Prints out as follows:

Total repeats for AA sample: 123
Total repeats for BB sample: 45
Total repeats for AA sample: 123
Total repeats for BB sample: 45

Got 4 lines above. It should have stopped after line 2.

>Solution :

You’re ignoring the subdir variable. The same filename exists in a subdirectory, but you’re processing the file in the root directory twice. You need to use os.path.join(subdir, file) to get the full pathname of the file.

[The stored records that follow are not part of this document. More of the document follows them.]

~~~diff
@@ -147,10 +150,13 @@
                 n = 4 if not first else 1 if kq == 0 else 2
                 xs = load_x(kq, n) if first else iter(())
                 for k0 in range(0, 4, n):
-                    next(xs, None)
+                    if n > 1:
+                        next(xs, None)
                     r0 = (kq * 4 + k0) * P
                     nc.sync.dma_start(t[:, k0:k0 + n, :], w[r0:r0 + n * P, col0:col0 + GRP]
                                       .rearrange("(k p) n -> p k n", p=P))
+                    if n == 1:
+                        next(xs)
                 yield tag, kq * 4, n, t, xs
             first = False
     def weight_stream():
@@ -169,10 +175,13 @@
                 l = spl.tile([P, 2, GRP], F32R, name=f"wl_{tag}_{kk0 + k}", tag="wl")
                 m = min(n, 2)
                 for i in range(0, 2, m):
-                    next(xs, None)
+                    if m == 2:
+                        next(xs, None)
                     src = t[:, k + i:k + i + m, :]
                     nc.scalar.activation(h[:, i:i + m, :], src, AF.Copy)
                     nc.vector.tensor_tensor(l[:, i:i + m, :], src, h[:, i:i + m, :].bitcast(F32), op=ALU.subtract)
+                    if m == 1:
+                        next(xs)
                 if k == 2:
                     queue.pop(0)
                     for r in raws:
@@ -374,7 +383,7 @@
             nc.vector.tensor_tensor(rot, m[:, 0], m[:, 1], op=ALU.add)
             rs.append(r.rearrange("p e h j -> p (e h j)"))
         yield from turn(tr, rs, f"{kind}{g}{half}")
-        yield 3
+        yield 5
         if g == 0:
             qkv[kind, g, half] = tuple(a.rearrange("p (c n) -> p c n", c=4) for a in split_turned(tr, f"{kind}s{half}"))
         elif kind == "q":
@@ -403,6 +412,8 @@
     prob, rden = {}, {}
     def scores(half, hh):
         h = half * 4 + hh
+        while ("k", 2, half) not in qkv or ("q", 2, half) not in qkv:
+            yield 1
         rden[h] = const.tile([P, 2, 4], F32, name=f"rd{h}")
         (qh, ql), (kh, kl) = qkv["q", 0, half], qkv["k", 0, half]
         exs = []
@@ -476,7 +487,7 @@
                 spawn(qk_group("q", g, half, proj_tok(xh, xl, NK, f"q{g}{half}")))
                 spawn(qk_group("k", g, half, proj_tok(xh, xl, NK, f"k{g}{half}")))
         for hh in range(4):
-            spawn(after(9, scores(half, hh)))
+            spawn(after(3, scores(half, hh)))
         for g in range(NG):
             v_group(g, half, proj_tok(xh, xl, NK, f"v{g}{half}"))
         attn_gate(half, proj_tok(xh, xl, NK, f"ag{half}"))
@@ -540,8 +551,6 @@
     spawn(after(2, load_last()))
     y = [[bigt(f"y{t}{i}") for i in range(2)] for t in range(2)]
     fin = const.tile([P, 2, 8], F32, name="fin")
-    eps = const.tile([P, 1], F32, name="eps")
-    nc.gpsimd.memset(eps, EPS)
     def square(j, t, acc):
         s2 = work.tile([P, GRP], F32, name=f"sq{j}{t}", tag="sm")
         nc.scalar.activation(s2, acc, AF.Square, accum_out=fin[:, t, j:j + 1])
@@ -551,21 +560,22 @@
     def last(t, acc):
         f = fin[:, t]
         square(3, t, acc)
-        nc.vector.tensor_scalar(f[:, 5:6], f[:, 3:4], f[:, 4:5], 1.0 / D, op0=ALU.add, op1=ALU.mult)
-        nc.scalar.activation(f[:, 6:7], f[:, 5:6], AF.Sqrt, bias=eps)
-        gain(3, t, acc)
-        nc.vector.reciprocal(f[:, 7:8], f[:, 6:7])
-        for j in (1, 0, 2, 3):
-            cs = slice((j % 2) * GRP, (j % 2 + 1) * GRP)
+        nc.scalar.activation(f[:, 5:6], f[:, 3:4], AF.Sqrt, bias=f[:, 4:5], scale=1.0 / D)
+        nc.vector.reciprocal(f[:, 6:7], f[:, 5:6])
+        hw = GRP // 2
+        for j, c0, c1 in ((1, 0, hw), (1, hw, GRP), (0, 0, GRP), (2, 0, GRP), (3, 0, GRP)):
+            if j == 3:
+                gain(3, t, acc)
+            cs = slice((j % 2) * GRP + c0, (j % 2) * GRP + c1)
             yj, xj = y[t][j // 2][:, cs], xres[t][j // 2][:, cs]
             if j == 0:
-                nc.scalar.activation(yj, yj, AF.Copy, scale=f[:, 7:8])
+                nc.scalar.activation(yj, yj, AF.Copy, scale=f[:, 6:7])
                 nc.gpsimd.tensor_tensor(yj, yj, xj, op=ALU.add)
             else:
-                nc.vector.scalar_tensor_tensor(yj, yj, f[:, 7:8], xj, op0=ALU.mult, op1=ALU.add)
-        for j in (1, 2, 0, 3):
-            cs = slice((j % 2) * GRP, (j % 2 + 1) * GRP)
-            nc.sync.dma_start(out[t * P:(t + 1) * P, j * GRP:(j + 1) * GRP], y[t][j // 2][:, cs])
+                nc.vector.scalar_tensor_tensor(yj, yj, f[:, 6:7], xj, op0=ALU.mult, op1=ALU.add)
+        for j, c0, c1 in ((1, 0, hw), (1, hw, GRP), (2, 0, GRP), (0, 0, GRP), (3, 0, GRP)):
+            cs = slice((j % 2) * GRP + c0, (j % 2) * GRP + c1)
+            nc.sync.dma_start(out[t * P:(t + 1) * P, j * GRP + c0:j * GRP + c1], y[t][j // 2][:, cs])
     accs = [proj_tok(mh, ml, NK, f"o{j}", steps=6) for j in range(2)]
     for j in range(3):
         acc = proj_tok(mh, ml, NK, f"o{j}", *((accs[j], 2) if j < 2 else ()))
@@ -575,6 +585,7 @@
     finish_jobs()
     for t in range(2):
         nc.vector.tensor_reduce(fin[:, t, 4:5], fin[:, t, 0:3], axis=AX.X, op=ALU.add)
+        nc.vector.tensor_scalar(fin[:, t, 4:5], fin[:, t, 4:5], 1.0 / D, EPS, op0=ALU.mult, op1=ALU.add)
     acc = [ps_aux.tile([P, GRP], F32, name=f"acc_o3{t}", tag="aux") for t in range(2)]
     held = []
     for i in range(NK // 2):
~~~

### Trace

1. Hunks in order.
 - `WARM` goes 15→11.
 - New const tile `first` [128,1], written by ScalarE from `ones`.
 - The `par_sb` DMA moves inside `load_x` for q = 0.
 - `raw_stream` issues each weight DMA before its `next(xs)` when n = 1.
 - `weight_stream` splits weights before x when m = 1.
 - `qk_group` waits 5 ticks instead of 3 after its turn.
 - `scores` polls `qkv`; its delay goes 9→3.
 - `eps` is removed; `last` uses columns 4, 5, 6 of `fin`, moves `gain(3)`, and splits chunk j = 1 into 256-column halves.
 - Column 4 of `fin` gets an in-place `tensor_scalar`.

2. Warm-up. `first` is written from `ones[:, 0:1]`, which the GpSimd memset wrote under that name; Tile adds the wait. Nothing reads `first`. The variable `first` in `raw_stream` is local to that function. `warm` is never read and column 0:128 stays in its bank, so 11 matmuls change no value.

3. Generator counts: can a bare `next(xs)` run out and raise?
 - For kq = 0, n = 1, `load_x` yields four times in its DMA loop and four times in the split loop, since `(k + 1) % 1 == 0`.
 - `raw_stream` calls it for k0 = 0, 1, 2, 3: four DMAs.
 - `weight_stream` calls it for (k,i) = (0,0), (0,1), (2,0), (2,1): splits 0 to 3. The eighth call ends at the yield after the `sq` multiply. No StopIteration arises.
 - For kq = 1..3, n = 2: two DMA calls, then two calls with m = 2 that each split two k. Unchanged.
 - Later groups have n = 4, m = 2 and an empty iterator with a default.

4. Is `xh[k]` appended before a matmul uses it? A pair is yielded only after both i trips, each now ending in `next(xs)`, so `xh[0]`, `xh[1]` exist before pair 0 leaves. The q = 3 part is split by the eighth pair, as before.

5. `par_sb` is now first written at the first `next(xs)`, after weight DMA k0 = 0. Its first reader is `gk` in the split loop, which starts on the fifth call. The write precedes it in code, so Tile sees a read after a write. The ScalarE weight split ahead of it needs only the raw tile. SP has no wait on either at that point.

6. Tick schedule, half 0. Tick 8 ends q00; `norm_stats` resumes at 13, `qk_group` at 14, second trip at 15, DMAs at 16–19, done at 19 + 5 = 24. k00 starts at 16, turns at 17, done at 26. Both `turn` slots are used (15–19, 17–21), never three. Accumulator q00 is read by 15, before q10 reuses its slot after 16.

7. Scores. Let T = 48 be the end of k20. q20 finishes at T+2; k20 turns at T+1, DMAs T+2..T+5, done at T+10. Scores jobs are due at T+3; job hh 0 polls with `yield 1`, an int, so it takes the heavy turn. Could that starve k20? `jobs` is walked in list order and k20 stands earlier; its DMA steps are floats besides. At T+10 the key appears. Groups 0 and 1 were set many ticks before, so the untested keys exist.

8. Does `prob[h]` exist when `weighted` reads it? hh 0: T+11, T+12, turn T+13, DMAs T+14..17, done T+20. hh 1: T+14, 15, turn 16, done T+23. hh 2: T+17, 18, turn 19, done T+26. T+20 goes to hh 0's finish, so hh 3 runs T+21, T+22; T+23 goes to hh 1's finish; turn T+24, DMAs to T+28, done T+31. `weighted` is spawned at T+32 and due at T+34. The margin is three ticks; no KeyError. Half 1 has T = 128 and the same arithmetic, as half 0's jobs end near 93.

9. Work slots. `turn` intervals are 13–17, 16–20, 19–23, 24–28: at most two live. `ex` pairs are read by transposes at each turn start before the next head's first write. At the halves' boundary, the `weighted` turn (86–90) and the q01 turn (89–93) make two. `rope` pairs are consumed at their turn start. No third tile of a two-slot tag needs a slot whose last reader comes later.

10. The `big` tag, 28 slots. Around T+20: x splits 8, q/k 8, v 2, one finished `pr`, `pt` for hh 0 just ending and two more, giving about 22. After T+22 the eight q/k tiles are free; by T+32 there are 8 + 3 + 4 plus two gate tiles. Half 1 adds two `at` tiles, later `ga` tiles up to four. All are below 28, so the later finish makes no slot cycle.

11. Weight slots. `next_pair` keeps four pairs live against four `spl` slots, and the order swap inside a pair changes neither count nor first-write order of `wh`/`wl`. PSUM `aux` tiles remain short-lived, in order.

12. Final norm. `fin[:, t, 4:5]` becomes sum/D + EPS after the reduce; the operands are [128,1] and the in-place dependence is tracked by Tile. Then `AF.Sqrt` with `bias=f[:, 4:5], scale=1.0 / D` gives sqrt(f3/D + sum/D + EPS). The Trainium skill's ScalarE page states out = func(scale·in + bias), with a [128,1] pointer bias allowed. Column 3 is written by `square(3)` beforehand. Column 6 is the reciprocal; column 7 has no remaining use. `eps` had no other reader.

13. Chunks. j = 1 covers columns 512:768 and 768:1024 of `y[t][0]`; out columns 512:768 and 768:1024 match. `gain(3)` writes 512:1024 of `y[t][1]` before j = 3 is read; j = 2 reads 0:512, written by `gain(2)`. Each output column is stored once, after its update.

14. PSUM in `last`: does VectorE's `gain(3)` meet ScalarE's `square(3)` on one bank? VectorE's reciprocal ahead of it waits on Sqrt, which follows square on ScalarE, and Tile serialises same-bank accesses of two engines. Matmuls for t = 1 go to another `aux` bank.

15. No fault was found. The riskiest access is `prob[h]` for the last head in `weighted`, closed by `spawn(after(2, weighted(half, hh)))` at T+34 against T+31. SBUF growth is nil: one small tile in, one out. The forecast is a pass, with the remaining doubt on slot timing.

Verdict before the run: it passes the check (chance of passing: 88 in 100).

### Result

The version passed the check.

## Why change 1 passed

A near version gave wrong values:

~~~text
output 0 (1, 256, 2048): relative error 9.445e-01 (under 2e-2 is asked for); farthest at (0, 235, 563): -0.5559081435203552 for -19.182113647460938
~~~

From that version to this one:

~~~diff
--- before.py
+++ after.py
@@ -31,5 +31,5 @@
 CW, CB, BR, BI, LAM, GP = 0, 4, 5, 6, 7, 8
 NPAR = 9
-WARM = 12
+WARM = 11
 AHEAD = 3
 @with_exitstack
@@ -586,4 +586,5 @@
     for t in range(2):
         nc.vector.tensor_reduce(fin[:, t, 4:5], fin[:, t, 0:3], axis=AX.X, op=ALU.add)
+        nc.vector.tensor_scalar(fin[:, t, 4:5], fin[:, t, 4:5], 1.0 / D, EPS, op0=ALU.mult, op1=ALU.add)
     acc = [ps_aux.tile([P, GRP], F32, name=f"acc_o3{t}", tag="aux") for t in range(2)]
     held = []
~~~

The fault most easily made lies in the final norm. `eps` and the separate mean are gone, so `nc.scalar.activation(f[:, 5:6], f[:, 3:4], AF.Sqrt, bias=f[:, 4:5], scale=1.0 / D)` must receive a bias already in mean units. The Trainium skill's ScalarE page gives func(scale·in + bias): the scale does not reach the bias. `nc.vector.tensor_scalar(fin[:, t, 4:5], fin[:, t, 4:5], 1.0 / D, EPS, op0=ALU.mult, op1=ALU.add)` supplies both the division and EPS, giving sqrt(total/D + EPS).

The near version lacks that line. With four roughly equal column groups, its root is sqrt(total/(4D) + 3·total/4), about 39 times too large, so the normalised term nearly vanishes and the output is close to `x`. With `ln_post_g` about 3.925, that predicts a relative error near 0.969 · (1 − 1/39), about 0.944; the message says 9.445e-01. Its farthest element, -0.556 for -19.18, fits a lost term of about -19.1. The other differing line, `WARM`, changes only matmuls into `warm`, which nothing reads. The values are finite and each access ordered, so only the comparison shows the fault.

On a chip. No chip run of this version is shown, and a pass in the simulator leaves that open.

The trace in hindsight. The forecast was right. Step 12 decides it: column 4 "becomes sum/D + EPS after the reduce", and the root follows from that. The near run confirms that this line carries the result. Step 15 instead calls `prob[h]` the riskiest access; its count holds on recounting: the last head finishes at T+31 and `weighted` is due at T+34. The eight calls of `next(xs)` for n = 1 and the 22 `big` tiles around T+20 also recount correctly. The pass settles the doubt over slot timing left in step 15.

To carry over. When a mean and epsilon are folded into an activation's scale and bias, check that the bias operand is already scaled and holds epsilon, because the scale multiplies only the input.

for subdir, dirs, files in os.walk(root_directory):
    for file in files:
        if file.endswith('.csv'):
            fullname = os.path.join(subdir, file)
            initial = {}
            repeated = set()
            my_file = file
            sample = my_file[:2]
            output_file = os.path.join(subdir, '{}_result.txt'.format(sample.lower()))

            with open(fullname, mode='r') as in_file, \
                    open(output_file, mode='w') as out_file:
                next(in_file)
                reader = csv.reader(in_file, delimiter="\t")
                for i, line in enumerate(reader):
                    row = line[0].split(',')

                    if row[1] in initial:
                        shouldAdd = initial[row[1]] != row[2]
                        if shouldAdd:
                            repeated.add(row[1])
                            out_file.write('{}\n'.format(row[1])) # writing to file here no issues, no duplicates
                    else:
                        initial[row[1]] = row[2]

            #Issue is here. Why printing twice
            print('Total repeats for {}/{} sample: {}'.format(subdir, sample, len(repeated)))